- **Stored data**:
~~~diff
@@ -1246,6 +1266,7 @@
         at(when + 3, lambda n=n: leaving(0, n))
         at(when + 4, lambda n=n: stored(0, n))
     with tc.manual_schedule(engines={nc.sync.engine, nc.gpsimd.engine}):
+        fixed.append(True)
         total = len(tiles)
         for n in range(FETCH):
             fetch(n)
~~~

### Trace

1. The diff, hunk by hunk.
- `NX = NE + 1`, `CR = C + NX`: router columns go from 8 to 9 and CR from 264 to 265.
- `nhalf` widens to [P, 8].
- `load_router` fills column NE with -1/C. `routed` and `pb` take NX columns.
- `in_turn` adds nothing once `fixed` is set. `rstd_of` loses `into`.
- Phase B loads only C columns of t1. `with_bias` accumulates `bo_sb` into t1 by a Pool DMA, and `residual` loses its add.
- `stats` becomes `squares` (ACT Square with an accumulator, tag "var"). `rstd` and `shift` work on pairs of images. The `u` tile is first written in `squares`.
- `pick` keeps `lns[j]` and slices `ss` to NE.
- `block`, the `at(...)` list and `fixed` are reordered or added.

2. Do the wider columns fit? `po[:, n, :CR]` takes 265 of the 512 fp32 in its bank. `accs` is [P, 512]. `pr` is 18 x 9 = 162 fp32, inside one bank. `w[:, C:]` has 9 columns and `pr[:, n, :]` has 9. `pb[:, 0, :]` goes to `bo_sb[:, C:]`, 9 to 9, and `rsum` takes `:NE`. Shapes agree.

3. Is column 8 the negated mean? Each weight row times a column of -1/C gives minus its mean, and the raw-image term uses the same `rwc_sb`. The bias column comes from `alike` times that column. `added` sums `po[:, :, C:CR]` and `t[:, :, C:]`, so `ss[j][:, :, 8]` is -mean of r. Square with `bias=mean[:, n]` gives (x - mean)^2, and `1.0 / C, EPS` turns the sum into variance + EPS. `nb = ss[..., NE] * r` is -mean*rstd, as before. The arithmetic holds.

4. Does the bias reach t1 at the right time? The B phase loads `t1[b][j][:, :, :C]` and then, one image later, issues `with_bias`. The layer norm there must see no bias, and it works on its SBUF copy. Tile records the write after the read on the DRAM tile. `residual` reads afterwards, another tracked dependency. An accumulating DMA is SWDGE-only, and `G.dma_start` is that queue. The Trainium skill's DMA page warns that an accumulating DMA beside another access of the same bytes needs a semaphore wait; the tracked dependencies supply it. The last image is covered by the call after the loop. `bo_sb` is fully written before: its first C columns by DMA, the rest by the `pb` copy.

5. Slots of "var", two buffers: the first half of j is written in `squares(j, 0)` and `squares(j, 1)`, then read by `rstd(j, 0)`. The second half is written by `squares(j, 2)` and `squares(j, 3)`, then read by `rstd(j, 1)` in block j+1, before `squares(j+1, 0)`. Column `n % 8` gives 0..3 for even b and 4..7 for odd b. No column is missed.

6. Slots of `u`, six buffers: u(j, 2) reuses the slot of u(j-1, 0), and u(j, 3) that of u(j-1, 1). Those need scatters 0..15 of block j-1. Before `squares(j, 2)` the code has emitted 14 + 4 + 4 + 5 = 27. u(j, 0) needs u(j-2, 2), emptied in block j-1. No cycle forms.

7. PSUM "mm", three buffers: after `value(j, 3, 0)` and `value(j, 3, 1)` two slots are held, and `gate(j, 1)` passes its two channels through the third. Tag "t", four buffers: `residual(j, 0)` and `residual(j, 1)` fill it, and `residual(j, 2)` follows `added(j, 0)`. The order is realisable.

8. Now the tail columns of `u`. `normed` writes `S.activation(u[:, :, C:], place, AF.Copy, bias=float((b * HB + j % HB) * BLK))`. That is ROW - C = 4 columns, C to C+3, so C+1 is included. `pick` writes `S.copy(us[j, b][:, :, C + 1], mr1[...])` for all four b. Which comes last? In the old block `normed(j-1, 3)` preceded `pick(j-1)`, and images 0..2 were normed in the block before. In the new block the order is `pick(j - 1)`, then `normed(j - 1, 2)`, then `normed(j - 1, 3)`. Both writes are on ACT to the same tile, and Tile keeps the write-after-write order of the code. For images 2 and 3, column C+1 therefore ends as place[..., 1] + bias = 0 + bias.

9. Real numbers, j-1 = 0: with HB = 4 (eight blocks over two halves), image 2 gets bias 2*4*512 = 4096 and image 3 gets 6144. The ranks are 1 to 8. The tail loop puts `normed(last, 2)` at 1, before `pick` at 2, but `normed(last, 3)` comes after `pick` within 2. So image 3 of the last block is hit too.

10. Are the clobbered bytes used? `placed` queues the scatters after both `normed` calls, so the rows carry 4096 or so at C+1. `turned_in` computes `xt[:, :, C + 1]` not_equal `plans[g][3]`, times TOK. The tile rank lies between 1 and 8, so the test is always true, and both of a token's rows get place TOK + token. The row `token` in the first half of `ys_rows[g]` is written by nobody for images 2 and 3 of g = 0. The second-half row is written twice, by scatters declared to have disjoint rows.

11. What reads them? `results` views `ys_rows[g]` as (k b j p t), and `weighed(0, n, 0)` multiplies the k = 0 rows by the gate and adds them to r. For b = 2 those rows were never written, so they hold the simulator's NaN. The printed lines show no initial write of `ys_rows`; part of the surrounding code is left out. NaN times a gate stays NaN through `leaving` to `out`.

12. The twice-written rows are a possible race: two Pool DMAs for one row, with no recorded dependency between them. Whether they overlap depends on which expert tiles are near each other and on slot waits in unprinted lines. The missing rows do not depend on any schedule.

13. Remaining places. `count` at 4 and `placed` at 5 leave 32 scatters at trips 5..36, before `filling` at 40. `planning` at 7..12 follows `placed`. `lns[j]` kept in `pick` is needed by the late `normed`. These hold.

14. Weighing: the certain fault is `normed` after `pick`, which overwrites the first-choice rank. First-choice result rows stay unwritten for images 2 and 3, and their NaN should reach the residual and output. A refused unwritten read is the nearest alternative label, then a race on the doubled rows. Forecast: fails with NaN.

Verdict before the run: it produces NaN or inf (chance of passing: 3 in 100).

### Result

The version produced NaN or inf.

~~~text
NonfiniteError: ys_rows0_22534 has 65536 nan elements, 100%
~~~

- **EXERCISE INSTRUCTIONS**:
Work out how many lines in this data contain "follows". Only that number should be given.

- **ANSWER TO THE EXERCISE**:
2